From chef to ‘the woman of the house’
Guerrini and Artusi shared a vivid correspondence in which they discussed a plethora of gastronomic and philosophical topics, and from which Artusi drew inspiration. Guerrini’s influence is evident by the numerous references and citations found in La scienza in cucina: one that is of note was from a conference held at the Exposition of Turin on 21 June 1884 in which Guerrini lamented society’s prejudice against cuisine as a vulgarity. The poet alternatively contended that la cucina is elegant and intelligent, and exhorted its rehabilitation.7 With this in mind, Artusi advanced the premise for the future of la gastronomia, with which he intended to ‘train young female cooks, who are naturally more economical than men and less wasteful, they would easily be employed and would possess an art, which when brought to the middle-class households, would be a medicine to the many frustrations that often occur in families because of poor dining’.8 Within this context, we see woman’s role as key to the gastronomic cause. Unlike the experience in France, where a bourgeois taste was forwarded through the figure of the chef and the proliferation of the restaurant, in Italy, the caretaker of the household (i.e., la donna di casa) was to be the disseminator of taste.
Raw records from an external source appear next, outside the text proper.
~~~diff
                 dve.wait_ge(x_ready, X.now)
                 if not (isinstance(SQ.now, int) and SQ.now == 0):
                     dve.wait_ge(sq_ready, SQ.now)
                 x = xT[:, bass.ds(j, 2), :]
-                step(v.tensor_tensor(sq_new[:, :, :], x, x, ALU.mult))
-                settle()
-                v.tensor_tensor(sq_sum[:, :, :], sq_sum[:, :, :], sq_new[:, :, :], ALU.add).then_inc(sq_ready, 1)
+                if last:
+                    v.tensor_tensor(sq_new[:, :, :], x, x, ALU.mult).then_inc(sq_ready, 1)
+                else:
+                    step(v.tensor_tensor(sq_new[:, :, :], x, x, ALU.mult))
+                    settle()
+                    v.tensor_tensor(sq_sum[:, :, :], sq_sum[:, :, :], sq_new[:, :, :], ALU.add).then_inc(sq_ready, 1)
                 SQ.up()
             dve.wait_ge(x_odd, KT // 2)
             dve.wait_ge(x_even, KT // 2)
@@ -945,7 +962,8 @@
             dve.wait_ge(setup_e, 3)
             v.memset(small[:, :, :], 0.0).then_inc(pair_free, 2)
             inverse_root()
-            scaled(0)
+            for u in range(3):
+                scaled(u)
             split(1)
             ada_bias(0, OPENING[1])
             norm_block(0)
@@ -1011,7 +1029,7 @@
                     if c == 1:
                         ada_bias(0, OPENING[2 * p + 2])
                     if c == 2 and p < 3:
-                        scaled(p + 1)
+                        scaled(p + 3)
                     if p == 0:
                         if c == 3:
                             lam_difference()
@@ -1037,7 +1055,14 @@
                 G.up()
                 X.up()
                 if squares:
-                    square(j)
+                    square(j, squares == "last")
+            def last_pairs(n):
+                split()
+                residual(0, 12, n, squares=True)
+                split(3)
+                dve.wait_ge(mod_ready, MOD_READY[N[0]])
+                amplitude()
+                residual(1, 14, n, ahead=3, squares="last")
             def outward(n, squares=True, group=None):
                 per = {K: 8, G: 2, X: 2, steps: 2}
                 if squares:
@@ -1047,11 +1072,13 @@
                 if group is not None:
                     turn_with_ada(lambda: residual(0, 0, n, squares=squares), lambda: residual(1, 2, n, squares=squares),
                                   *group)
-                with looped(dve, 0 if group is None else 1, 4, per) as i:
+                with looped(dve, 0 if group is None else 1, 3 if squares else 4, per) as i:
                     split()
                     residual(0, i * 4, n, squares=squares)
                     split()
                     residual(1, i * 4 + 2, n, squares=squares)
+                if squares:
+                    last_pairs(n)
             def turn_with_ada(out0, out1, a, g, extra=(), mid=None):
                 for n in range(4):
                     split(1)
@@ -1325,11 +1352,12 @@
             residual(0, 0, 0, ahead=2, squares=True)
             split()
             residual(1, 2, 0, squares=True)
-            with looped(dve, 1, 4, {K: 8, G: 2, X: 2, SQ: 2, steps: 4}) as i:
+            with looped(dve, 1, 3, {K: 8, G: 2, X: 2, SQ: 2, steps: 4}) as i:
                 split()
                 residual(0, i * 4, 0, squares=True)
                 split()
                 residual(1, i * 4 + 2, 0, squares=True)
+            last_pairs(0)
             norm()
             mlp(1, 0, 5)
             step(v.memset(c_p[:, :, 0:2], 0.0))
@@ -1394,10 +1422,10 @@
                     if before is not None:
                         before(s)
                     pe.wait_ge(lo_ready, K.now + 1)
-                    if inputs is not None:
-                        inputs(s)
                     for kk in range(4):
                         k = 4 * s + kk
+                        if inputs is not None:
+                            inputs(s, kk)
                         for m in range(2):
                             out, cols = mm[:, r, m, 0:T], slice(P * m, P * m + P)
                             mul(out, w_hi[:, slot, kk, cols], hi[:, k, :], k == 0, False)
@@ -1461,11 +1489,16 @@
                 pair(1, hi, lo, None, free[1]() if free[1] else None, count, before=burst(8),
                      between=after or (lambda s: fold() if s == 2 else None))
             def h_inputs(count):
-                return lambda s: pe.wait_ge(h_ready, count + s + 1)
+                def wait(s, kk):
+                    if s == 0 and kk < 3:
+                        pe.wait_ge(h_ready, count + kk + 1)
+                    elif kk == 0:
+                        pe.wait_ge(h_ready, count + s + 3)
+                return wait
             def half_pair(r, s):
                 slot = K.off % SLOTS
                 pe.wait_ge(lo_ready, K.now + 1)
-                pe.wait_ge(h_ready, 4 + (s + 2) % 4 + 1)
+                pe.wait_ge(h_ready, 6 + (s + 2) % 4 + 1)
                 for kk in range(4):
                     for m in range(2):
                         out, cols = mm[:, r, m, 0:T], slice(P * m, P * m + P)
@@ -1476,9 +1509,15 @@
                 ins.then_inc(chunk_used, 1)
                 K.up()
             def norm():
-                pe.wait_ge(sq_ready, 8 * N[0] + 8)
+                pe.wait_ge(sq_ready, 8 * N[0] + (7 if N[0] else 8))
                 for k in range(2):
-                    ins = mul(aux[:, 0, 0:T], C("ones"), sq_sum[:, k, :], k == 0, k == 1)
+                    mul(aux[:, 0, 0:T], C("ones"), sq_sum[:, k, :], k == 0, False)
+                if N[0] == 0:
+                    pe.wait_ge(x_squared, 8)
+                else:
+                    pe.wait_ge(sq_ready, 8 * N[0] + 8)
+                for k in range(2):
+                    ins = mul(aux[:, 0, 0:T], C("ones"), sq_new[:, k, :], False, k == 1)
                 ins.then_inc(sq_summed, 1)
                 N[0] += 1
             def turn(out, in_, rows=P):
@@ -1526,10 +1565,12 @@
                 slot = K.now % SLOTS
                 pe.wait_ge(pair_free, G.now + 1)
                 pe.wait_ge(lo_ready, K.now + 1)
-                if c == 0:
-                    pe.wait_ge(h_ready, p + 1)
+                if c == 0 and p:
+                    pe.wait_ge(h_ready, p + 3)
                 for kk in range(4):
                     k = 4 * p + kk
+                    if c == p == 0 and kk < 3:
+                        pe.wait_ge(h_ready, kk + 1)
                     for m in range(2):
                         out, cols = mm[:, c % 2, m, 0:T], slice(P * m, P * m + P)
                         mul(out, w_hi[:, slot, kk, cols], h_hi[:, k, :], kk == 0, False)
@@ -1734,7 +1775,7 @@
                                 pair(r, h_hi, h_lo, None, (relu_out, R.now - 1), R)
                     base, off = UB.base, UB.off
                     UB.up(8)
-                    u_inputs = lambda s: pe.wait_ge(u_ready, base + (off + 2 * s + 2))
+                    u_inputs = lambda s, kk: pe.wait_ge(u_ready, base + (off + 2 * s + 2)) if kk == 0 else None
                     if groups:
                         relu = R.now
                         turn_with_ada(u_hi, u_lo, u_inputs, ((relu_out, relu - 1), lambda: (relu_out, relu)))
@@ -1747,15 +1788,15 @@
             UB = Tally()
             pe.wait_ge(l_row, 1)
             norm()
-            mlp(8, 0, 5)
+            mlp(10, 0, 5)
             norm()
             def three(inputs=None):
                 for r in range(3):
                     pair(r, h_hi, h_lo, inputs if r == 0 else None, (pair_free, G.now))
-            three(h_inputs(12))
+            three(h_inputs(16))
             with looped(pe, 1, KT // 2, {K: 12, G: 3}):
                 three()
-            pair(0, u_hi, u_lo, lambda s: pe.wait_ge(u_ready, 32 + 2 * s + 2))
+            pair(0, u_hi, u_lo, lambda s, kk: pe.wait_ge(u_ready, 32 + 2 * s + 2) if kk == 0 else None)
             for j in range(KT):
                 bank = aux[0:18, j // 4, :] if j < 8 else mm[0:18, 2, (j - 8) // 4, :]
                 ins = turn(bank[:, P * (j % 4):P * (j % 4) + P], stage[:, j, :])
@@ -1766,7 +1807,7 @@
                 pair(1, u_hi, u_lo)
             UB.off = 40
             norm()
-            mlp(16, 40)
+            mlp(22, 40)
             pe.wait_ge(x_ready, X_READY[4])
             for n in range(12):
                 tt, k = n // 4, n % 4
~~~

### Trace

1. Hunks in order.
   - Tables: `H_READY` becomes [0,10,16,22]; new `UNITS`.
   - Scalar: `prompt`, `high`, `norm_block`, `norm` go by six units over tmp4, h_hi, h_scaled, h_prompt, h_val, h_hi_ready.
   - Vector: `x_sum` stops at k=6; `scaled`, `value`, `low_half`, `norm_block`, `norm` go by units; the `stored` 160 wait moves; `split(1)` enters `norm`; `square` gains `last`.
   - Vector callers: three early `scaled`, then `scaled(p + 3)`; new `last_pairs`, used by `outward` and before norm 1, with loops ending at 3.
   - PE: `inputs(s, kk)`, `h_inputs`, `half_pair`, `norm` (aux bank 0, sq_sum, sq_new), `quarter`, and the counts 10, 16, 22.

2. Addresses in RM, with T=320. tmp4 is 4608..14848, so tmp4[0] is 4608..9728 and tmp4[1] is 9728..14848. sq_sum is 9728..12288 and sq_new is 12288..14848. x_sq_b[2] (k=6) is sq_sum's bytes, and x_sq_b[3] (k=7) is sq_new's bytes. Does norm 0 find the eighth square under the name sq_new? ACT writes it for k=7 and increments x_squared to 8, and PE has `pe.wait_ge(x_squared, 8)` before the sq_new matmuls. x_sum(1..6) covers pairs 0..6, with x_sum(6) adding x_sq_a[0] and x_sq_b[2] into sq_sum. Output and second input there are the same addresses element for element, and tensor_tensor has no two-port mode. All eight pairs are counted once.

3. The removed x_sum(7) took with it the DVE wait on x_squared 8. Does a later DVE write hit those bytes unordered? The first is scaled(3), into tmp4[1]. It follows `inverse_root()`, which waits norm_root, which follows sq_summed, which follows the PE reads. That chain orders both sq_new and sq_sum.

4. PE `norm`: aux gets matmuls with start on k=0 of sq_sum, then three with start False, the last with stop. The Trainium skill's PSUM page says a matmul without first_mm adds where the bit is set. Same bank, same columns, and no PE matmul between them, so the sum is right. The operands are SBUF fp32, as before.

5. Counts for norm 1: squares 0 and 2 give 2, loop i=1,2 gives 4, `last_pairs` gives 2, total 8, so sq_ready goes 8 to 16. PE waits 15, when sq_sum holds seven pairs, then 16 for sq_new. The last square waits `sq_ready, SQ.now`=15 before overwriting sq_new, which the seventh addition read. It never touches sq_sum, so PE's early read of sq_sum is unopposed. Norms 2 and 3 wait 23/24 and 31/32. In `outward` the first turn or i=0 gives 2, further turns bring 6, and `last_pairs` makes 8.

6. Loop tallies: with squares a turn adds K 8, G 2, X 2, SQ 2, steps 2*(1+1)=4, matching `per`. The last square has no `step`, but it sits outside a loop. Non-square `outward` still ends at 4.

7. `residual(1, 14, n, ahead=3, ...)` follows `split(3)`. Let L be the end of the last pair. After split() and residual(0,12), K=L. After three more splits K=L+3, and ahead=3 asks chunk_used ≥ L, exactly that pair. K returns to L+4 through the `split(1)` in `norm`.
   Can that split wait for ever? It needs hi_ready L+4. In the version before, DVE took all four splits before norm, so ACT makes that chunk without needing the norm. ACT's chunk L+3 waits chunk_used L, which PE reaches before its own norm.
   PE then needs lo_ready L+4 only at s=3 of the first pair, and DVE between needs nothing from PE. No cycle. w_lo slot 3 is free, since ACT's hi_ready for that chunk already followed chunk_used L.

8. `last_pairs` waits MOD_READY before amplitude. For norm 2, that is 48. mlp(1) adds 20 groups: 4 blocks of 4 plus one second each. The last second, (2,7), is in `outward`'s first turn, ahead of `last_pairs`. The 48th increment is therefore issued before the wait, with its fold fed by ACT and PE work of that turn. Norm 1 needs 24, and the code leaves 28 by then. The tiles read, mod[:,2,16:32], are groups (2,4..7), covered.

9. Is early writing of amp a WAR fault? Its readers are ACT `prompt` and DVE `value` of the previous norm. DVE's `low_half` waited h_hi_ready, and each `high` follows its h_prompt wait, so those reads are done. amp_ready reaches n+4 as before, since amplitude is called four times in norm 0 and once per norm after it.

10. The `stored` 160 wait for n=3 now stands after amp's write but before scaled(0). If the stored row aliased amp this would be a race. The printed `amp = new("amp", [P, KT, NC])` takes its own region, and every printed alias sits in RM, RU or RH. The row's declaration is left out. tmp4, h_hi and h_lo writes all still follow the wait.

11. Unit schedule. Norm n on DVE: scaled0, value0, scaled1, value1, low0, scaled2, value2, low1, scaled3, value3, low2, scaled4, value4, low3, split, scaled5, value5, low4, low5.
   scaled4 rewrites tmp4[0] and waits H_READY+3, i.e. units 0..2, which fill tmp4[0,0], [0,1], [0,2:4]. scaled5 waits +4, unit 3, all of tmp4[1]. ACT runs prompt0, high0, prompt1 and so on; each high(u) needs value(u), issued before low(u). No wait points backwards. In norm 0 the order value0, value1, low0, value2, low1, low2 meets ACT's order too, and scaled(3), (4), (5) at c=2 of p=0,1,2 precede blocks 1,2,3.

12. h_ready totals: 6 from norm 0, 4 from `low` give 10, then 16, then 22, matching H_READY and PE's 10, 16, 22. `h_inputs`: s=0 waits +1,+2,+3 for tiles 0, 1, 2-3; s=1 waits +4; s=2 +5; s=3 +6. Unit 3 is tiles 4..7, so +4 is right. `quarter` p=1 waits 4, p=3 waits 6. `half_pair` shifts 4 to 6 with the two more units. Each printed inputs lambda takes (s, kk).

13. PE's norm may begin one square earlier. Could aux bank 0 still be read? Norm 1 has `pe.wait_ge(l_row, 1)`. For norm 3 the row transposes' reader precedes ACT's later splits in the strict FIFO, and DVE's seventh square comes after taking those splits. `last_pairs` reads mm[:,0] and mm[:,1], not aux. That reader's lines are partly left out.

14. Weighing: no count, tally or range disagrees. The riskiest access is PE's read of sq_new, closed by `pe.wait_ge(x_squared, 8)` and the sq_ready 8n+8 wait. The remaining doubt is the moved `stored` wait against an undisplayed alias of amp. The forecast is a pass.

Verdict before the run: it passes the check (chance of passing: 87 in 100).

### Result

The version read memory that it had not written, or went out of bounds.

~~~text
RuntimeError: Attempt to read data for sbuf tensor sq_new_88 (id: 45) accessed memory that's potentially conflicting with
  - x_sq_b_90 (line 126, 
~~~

Her culinary education was fundamental to the construction of a new Italian society, as it was considered the most effective way of influencing the middle-class household. It is, however, clear that the ideal conveyed by Artusi and Guerrini is of a woman who is preparer, not gastronome.
On the one hand, with this declaration, we see the culmination of a shift that occurred historically. The most celebrated cookbooks written by the likes of Bartolomeo Scacchi (1421–1481), better known as Platina; Bartolomeo Scappi (1500–1577), the legendary ‘secret chef of the popes’;9 and Domenico Romoli, known as Panunto, were geared, for the most part, towards male aristocratic chefs. Texts addressed to the bourgeoisie did not begin to appear until the eighteenth century, and many were mere assemblages and translations of French counterparts.10 Others laid the foundations for what would become known as regional cuisines.11 However, it was not until the nineteenth century that the male chef was superseded by the female cook as the primary intended audience. This shift coincided with the growth of the middle classes as well as with the prominence of the household cook and the figure of the bourgeois mother. Therefore, it is clear that there was a keener focus on how the Italian woman was to manage the household’s gastronomic matters. Ultimately, she was to be the eminent purveyor of this new Italian art.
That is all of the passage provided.